## What you have to do
Once the line holding "- 10 us off" is found in the listing below, write it out and each later line exactly, up to and including the one holding "The prediction said".

= Beginning of Section =

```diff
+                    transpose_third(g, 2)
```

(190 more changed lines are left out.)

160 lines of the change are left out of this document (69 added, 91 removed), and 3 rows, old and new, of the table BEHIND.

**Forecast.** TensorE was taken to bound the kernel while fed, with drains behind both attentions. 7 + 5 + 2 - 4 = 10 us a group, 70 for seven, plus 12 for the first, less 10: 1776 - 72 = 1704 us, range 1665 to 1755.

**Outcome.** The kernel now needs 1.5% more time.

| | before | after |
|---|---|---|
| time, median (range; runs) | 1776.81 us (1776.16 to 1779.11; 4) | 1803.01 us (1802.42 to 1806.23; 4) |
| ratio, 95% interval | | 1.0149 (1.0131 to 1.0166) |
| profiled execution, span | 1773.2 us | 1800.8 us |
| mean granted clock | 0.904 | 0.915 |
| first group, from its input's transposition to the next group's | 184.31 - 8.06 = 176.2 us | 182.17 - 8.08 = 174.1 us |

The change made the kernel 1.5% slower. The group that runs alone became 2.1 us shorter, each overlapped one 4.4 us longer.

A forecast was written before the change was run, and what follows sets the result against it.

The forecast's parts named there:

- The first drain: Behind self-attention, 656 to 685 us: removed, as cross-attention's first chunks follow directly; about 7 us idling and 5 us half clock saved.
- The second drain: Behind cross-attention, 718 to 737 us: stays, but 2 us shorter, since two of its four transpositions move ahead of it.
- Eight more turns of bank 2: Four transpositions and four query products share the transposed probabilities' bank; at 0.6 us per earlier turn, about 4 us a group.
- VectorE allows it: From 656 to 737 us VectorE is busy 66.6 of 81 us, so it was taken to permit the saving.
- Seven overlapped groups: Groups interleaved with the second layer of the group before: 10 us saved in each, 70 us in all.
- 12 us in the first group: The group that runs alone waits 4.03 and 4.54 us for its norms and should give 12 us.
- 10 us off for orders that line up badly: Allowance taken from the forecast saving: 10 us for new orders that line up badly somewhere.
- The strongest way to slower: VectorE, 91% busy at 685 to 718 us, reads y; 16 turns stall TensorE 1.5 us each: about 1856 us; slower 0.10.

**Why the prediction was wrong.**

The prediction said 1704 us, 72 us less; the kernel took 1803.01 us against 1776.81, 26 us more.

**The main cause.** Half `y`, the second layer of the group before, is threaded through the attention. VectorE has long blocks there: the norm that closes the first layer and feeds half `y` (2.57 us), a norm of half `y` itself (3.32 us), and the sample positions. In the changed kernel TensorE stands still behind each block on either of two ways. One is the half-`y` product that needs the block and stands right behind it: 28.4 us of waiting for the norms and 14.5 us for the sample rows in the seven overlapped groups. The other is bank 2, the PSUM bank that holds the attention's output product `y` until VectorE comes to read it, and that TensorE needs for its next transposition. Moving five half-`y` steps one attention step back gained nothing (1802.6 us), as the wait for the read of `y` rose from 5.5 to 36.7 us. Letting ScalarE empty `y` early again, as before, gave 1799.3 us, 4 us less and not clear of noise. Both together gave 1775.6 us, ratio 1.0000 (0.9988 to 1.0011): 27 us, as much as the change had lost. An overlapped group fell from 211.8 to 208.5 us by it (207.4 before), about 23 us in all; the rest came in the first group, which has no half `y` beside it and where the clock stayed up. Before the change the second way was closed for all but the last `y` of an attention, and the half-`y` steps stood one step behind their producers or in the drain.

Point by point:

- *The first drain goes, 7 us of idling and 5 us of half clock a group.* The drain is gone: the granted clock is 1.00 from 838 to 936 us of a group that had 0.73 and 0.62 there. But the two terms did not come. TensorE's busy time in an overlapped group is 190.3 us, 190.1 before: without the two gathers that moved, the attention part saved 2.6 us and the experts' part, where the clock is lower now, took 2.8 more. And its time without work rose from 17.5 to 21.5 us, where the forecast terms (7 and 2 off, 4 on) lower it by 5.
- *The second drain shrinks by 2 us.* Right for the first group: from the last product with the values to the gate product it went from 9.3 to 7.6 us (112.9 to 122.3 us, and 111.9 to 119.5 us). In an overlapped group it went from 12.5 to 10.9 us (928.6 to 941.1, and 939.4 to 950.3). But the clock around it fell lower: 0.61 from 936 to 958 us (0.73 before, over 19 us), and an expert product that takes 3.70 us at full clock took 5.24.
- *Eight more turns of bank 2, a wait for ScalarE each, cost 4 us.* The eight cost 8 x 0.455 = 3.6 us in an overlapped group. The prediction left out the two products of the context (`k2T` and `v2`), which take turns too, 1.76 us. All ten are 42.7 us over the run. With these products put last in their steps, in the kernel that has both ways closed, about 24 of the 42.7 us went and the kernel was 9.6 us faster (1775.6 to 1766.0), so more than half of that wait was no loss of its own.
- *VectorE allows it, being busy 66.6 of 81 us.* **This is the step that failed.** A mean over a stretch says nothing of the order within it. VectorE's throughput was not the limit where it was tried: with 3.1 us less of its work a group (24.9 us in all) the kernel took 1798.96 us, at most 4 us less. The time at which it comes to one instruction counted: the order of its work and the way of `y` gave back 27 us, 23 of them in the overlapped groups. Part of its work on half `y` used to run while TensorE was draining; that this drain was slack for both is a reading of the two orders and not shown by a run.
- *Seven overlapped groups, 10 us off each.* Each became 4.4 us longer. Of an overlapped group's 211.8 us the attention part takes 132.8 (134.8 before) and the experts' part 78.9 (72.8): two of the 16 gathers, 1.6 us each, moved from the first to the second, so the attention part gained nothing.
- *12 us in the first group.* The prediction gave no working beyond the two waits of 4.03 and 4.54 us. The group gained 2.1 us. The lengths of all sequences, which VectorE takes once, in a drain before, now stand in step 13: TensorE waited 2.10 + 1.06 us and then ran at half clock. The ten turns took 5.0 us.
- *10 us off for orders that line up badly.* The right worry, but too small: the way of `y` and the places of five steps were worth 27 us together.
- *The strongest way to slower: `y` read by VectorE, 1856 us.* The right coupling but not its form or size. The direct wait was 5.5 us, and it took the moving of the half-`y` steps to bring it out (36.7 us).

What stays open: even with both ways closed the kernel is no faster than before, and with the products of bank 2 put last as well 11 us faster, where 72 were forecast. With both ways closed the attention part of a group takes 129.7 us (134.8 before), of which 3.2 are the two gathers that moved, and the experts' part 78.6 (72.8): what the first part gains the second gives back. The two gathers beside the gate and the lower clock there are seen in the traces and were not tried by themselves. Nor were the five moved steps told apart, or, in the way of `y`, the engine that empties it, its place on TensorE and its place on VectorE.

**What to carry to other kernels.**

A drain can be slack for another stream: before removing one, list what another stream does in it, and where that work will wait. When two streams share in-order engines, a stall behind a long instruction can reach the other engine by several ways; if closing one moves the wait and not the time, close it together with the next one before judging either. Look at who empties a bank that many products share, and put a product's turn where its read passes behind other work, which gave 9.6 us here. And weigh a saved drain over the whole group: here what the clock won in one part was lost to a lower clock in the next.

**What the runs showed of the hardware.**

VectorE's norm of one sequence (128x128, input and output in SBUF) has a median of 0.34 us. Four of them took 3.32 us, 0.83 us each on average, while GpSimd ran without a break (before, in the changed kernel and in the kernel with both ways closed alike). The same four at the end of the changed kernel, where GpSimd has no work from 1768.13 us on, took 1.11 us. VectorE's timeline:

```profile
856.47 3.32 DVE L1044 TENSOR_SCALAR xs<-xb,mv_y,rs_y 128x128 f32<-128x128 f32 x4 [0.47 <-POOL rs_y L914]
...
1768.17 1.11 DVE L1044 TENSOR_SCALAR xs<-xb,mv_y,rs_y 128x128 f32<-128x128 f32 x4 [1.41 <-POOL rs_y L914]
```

= End of Section =
= Beginning of Section =

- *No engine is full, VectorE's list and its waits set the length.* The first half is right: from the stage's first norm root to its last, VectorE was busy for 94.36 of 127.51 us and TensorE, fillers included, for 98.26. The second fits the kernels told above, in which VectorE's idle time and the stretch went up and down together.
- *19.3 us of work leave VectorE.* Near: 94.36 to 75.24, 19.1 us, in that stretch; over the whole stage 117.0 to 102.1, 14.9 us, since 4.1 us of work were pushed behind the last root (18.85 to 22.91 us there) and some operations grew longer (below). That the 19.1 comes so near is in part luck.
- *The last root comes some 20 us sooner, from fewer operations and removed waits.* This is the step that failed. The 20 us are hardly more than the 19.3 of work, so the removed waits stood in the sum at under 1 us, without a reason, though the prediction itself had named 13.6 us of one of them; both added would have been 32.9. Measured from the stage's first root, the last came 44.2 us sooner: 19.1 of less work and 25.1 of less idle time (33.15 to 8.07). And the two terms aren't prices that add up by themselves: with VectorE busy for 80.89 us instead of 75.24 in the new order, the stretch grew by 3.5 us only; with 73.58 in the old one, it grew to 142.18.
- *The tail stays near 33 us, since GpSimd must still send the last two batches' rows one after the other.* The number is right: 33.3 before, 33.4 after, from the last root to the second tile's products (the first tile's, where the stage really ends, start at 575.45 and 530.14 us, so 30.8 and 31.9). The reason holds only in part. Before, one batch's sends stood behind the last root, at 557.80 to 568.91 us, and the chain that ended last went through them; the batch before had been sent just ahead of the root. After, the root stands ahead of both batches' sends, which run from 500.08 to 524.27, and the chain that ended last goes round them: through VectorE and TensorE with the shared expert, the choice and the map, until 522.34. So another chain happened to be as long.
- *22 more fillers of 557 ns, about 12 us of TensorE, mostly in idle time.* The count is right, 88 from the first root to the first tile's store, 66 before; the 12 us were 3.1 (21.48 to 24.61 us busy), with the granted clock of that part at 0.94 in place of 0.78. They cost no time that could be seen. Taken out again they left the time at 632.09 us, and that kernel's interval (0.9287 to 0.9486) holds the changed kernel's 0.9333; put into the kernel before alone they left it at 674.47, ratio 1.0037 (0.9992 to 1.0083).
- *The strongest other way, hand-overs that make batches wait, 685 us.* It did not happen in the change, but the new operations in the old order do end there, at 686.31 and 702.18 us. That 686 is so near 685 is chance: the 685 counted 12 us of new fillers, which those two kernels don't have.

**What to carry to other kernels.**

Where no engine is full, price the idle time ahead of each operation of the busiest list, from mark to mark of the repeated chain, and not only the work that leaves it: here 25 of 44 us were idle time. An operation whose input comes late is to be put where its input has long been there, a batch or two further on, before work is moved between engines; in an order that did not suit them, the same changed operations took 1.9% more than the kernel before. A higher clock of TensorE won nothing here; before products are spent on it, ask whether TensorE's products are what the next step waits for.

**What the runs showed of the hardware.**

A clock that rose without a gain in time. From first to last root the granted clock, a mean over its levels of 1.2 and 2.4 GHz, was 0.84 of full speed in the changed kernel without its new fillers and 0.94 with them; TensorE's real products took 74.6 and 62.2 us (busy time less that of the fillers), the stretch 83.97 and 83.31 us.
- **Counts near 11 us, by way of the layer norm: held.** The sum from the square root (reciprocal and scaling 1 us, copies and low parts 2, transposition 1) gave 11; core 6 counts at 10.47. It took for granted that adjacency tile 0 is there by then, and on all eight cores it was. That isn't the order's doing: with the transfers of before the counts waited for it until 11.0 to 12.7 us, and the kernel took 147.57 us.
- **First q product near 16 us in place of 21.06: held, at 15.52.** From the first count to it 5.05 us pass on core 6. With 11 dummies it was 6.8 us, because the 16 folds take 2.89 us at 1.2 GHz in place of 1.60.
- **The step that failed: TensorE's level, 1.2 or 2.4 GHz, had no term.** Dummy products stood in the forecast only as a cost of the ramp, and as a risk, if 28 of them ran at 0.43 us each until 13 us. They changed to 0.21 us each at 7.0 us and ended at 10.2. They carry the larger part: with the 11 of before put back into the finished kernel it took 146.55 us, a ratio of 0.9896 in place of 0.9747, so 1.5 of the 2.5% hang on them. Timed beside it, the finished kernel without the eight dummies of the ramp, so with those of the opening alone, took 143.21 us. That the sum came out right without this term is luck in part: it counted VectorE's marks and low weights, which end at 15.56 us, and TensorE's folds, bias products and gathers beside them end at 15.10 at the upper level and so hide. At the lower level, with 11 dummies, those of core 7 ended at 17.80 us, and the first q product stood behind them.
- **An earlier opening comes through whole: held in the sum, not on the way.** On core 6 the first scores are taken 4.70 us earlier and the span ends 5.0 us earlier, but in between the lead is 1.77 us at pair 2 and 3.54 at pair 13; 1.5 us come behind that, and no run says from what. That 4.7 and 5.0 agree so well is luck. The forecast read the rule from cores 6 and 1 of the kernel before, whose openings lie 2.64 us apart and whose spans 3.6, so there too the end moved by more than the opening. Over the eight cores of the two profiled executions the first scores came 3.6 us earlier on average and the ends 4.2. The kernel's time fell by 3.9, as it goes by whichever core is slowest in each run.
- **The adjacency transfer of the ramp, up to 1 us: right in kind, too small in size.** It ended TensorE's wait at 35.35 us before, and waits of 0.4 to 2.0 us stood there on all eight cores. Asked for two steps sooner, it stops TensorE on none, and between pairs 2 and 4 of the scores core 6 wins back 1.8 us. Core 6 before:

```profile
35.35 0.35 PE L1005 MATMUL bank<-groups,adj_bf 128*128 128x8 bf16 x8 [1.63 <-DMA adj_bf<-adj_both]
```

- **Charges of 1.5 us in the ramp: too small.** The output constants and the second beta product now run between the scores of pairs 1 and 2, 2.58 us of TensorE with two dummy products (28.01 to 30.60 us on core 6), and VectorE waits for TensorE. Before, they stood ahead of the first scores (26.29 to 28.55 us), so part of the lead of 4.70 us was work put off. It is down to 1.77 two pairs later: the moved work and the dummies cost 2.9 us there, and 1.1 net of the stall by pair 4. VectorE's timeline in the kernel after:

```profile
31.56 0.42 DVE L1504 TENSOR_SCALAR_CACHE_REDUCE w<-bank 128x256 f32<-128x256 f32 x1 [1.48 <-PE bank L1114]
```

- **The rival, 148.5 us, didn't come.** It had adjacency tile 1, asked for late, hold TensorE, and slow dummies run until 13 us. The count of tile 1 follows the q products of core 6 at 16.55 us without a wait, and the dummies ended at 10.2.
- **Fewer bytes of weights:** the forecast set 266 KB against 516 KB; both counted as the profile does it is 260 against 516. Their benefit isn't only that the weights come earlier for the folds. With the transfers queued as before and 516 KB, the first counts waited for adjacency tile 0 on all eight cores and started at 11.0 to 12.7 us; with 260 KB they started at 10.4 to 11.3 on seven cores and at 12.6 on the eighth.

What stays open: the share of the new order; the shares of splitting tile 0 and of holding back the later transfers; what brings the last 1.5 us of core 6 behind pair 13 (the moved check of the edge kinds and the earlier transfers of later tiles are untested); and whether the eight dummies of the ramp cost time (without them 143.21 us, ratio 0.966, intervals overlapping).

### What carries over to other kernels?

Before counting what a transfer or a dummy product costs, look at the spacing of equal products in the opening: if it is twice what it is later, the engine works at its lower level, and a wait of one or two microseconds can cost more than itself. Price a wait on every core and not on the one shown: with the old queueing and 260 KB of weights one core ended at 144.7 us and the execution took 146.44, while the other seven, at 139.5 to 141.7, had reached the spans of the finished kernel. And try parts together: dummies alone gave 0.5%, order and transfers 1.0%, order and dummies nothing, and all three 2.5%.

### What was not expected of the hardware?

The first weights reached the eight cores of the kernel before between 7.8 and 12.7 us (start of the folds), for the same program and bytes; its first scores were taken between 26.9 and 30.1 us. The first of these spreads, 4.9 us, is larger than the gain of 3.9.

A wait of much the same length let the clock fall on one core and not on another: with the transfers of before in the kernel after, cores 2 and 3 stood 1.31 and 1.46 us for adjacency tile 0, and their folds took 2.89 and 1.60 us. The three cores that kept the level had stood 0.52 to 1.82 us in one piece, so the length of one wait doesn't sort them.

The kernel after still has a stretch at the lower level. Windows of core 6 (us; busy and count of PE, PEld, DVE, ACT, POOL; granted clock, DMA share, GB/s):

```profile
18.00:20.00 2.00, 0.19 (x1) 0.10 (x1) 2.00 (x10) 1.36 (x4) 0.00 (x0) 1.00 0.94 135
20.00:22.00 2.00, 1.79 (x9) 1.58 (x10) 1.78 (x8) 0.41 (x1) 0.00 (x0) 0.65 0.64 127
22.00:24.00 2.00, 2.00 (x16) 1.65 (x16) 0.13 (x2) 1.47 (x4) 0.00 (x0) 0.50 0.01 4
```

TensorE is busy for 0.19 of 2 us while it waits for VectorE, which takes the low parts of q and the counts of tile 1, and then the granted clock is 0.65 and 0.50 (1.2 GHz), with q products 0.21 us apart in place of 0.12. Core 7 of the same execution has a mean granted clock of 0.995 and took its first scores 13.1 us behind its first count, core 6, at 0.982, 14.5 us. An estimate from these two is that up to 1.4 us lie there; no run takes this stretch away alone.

= End of Section =

## Answer box
- 10 us off for orders that line up badly: Allowance taken from the forecast saving: 10 us for new orders that line up badly somewhere.
- The strongest way to slower: VectorE, 91% busy at 685 to 718 us, reads y; 16 turns stall TensorE 1.5 us each: about 1856 us; slower 0.10.

**Why the prediction was wrong.**

The prediction said 1704 us, 72 us less; the kernel took 1803.01 us against 1776.81, 26 us more.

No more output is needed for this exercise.